I guess I never was really cut out for this Hunter business. I never had been good at it. Maybe I really was defective. Then again, i suppose being a Hunter made me capable of killing- it didn't mean i had to enjoy it. Those seemed like two pretty different things. A part of me was almost inclined to wonder if Kat actually enjoyed killing. A part of me also not really wanting to know that answer all the same. I didn't want to hurt that guy, not really, not even after everything he'd done to me and yet, when it came down to it, I was going to protect Kat way more than I was going to let him reach her. Everything just seemed to happen in a blur and yet in slow motion all at once. Is that a thing? Either that or I need new medication again. Either way the only thing I saw in that moment was that man lunging towards her with every intention of running her thought with whatever weapon I was mostly sure he was holding. I'd gotten better at those cards during the time Kat and I had been apart and yet, in that moment, I hardly considered that this was the first time she'd actually seen me use them, well, offensively I suppose. That flew easily from that deck holder at my waist, twisting and turning around my hands and at the ready, that simple flick of my wrist sending hundreds of those paper bullets of sorts towards that man, each one of those cards rotating to slice straight through his skin as they flew past- only to fly back to attack a second time time. His screaming was almost ear piercing as that card hurricane all but enveloped him and he fell to the ground. He was hardly dead- but he wasn't getting back up anytime soon I don't think. Those cards quick to twist into a line once more and all but fly back into the holder at my belt. What? I like things that are neat? If I had to pick up the cards every damn time it would be a pretty fucking useless power.

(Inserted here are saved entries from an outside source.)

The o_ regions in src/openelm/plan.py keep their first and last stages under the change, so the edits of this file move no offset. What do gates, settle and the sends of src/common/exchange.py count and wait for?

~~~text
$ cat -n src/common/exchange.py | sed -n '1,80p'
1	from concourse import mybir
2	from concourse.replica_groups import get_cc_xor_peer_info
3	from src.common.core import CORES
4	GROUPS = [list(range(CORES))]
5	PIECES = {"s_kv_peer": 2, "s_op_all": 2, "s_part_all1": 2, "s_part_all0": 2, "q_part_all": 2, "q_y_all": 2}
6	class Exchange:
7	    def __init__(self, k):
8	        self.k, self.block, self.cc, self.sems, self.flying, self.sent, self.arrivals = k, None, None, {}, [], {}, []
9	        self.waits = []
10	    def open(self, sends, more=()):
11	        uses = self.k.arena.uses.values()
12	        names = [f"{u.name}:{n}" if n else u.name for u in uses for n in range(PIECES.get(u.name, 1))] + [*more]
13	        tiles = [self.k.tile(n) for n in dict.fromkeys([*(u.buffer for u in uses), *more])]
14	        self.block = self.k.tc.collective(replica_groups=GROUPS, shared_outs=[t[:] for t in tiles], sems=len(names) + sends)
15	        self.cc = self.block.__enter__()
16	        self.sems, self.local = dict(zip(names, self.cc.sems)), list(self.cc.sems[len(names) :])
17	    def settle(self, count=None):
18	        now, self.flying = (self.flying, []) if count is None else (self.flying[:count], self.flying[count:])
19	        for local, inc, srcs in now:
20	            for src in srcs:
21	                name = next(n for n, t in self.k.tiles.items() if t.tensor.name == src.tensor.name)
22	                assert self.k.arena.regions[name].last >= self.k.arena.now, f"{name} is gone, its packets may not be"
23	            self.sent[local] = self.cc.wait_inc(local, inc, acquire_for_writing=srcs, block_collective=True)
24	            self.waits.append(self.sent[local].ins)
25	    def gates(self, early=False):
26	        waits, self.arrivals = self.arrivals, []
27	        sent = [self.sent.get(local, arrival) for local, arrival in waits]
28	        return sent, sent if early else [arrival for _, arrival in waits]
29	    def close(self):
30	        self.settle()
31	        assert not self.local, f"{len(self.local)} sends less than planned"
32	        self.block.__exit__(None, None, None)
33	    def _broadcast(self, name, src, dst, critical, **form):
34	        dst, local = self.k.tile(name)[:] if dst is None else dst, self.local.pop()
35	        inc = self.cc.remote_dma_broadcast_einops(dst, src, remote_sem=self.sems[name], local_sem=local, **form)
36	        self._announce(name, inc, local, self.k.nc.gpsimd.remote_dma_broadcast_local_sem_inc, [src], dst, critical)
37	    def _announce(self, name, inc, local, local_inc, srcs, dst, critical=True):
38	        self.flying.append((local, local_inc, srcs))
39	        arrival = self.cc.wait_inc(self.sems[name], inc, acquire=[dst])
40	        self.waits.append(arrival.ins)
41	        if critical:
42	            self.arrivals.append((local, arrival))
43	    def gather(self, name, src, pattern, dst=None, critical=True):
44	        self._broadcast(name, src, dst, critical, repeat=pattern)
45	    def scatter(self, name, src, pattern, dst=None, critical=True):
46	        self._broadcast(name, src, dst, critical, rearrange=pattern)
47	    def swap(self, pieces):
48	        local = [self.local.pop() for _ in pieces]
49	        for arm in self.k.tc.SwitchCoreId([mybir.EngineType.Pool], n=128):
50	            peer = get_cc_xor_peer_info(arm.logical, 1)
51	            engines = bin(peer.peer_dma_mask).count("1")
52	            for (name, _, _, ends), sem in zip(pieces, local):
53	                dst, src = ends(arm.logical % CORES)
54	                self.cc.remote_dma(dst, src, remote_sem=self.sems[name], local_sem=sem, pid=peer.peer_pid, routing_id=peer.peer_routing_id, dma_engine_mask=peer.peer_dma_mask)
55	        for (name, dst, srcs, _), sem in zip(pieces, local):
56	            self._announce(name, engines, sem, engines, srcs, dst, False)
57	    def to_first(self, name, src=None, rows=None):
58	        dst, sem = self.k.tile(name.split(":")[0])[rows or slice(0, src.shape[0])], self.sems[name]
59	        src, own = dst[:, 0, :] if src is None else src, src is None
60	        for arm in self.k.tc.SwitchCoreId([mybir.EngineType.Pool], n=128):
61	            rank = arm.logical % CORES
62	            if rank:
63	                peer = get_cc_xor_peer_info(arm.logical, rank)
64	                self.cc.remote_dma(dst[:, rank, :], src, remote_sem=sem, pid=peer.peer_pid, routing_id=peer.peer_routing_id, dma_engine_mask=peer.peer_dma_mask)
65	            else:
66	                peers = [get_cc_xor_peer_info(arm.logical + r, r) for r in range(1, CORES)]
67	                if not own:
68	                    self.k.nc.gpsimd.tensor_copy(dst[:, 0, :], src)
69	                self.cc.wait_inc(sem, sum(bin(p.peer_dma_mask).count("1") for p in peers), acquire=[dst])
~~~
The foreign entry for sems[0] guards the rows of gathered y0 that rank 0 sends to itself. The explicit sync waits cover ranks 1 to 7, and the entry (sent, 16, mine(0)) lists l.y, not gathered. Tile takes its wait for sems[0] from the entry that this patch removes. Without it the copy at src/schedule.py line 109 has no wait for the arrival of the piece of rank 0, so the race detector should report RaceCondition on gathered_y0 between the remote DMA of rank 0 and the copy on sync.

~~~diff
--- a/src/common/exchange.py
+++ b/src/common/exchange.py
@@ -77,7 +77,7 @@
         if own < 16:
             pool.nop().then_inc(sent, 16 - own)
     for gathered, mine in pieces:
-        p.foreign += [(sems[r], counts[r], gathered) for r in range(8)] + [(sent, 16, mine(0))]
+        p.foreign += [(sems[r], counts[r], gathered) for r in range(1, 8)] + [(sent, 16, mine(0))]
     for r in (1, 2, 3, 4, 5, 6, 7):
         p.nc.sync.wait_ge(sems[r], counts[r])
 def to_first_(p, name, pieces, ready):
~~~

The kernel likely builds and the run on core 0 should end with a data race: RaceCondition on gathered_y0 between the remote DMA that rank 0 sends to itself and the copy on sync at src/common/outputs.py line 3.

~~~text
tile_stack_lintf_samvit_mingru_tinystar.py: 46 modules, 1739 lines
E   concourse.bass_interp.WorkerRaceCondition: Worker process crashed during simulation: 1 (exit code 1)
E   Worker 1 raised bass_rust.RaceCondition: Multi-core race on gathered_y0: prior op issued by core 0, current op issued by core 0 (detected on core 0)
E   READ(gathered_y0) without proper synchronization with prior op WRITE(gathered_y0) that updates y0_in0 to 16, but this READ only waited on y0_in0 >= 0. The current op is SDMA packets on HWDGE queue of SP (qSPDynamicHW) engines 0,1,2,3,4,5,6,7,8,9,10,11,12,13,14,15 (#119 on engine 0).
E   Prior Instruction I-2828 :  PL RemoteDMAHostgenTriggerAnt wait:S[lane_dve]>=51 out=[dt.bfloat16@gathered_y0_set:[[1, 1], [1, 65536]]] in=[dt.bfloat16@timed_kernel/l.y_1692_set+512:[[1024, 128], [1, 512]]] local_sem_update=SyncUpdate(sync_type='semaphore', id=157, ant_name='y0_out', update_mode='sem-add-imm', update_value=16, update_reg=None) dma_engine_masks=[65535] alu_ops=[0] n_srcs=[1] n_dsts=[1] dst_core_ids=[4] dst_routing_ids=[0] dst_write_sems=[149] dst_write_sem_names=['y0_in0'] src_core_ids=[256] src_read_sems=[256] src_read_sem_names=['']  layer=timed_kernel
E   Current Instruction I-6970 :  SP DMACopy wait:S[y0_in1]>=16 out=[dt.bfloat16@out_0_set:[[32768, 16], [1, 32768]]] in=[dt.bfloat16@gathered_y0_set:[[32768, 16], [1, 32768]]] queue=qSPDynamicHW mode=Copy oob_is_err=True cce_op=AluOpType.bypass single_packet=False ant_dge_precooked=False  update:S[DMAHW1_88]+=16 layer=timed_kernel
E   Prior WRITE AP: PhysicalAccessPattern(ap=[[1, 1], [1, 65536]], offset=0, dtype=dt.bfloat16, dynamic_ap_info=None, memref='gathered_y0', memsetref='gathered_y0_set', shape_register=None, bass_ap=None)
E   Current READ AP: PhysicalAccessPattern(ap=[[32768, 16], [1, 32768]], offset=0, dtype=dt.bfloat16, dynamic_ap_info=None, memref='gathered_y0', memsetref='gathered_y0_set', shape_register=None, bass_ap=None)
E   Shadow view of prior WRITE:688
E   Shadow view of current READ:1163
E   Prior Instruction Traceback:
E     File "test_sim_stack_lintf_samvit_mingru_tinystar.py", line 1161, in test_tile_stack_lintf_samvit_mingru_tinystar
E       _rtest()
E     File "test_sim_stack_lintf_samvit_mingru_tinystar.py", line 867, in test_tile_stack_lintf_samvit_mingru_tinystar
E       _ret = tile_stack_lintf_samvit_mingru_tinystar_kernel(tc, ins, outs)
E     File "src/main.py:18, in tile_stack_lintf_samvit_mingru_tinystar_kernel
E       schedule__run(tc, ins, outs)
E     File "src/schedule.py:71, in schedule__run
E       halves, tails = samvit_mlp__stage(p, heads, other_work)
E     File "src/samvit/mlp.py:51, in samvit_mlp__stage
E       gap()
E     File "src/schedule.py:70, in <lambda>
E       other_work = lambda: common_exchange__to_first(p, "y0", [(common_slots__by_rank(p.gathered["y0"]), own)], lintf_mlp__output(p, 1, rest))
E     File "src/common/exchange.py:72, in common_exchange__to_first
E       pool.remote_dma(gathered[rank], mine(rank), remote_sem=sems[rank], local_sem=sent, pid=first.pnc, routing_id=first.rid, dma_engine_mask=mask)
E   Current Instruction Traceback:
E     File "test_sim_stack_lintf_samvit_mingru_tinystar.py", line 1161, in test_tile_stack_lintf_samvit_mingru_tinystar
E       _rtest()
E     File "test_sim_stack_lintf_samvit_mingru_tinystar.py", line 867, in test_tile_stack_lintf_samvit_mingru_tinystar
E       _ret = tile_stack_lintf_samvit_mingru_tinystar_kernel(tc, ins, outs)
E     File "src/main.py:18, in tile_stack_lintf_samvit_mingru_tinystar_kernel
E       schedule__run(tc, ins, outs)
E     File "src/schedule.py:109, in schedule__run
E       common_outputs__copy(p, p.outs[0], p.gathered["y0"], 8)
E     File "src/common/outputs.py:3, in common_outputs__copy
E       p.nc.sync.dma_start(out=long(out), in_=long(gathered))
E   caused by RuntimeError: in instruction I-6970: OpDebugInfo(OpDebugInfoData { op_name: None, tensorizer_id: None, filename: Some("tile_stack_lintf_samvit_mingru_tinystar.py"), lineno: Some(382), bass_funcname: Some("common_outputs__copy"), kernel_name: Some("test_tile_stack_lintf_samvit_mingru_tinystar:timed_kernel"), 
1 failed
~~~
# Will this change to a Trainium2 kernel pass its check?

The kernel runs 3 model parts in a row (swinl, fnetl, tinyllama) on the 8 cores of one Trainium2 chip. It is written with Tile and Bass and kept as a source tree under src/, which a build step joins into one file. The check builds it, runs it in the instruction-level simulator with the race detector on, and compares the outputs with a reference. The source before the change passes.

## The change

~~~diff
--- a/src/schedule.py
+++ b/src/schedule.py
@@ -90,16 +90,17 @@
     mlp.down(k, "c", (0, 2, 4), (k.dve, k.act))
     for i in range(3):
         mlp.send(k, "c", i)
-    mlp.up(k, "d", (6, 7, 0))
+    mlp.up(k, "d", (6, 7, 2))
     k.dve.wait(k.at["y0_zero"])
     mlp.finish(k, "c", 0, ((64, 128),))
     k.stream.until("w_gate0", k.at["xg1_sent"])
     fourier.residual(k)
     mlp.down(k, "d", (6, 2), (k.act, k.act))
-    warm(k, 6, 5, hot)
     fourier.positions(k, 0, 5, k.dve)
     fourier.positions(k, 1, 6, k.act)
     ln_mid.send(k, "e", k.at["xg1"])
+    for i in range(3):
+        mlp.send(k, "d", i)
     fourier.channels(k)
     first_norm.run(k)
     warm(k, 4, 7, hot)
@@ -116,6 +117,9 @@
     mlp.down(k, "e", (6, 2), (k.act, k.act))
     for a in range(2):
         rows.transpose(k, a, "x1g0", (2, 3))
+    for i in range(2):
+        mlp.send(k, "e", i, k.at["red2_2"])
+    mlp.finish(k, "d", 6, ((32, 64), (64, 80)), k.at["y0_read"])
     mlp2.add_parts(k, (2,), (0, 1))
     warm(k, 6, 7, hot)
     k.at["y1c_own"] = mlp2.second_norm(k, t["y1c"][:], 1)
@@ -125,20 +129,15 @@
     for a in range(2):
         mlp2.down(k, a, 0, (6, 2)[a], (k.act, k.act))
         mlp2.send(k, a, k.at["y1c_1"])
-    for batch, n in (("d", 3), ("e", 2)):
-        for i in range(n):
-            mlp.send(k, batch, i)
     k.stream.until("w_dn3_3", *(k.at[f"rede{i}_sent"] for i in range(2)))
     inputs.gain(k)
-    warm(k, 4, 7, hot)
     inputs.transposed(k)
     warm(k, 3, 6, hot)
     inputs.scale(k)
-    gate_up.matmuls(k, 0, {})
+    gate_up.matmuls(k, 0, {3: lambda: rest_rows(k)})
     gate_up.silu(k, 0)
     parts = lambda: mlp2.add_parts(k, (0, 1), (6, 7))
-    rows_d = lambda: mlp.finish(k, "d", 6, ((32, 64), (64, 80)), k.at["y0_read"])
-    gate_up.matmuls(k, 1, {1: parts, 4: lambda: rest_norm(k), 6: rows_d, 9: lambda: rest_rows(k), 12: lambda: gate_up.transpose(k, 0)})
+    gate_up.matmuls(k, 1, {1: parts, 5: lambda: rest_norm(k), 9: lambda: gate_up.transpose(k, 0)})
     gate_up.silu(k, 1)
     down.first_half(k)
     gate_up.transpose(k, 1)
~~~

That guilt still managed to settle within me though, more guilt then there probably should have been but like I said, I don't....hurt people. Let alone kill them. For now the blue gold of my gaze found Kat again. I could just about hear my heart beating in my own ears, that adrenaline seeming to make everything clearer somehow. Hmm. Maybe this was that rush Hunters talked about having? Maybe this feeling was why Kat was so good at her job. Maybe I'd have to analyse it more when the risk of my impending death was considerably less. I shouted for her then. Shouted for her to leave Viktor and start running. If more men came I wasn't entirely sure I had enough cards to fight them all and frankly I wasn't even sure where Viktor had gone. If she stayed back to chase him I might....lose her again. The idea of it far more than I was willing to bare and yet for a moment....I almost thought she was going to refuse. For a moment I almost saw her waver and I swear to god my heart stopped beating at even the idea- but she was suddenly running towards me.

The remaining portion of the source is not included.